The Safe Drinking Water Act is a piece of legislation that allows the CDC and EPA to monitor and regulate the quality of drinking water in the United States. This week, we are exploring the highlights of this legislation. Read on to learn how the Safe Drinking Water Act impacts all Americans.

Acronyms

We use a few key acronyms in this article, that are important to define.

  1. CDC

“CDC” stands for Centers for Disease Control and Prevention. The CDC is the leading institute of national public health in the United States. It falls under the control of the executive branch level Department of Health and Human Services.

  1. EPA

“EPA” stands for Environmental Protection Agency. The EPA is an independent executive agency of the united states.

  1. SDWA

“SDWA” stands for Safe Drinking Water Act, a piece of federal legislation.
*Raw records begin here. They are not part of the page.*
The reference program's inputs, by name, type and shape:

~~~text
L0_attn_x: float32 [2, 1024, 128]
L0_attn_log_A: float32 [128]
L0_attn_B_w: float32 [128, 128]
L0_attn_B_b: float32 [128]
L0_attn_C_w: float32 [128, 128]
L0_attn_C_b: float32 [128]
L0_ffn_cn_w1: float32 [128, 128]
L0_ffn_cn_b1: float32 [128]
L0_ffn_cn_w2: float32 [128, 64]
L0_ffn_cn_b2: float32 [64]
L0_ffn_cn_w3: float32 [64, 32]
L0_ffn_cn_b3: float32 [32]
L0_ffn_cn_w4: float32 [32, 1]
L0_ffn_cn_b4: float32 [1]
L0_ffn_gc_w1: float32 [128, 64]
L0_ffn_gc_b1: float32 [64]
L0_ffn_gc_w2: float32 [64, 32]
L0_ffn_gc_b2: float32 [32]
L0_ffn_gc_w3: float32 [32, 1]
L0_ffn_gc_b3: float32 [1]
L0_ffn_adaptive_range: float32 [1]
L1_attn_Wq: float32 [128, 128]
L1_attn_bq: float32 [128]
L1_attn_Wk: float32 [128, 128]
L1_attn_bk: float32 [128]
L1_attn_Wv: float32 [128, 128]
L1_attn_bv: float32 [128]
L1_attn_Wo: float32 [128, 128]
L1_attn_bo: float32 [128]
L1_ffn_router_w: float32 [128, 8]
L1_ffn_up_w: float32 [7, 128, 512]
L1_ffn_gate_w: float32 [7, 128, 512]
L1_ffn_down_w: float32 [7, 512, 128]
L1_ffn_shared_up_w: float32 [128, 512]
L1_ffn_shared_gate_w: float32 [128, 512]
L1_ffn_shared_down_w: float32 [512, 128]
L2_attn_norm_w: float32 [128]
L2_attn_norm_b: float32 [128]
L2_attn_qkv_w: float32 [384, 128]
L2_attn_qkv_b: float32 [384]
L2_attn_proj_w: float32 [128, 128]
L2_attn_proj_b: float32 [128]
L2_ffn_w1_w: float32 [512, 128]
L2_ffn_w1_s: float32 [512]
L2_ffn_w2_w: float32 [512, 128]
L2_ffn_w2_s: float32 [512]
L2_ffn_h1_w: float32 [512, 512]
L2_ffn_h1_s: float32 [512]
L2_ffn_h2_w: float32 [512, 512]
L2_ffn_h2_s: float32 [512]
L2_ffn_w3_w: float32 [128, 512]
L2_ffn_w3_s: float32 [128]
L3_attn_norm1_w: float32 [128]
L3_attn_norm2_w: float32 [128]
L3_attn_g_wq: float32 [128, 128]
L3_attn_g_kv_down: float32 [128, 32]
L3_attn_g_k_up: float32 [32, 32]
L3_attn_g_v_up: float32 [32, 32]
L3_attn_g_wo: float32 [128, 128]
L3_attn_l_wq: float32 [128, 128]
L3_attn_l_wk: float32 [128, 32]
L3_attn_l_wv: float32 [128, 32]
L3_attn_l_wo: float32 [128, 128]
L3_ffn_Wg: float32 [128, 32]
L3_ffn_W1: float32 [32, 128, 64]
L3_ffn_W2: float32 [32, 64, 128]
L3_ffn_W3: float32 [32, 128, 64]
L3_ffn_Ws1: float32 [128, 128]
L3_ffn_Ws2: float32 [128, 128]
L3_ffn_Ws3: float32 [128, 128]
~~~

In this article it refers to the original act, passed by Congress in 1974, as well as the amendments to the act. The amendments were made in both 1986 and 1996. Ultimately  SDWA is shorthand for over two decades of environmental and public health legislation pertaining to America’s drinking water.

Safe Drinking Water Act (SWDA) Basics

The SWDA protects the water quality of drinking water in the United States. The law includes “all waters actually or potentially designed for drinking use, whether from above ground or underground sources” per EPA guidelines.

Essentially, the EPA is authorized to establish guidelines in order to protect tap water. Additionally, owners and/or operators of public water must comply with the primary standards established by the EPA.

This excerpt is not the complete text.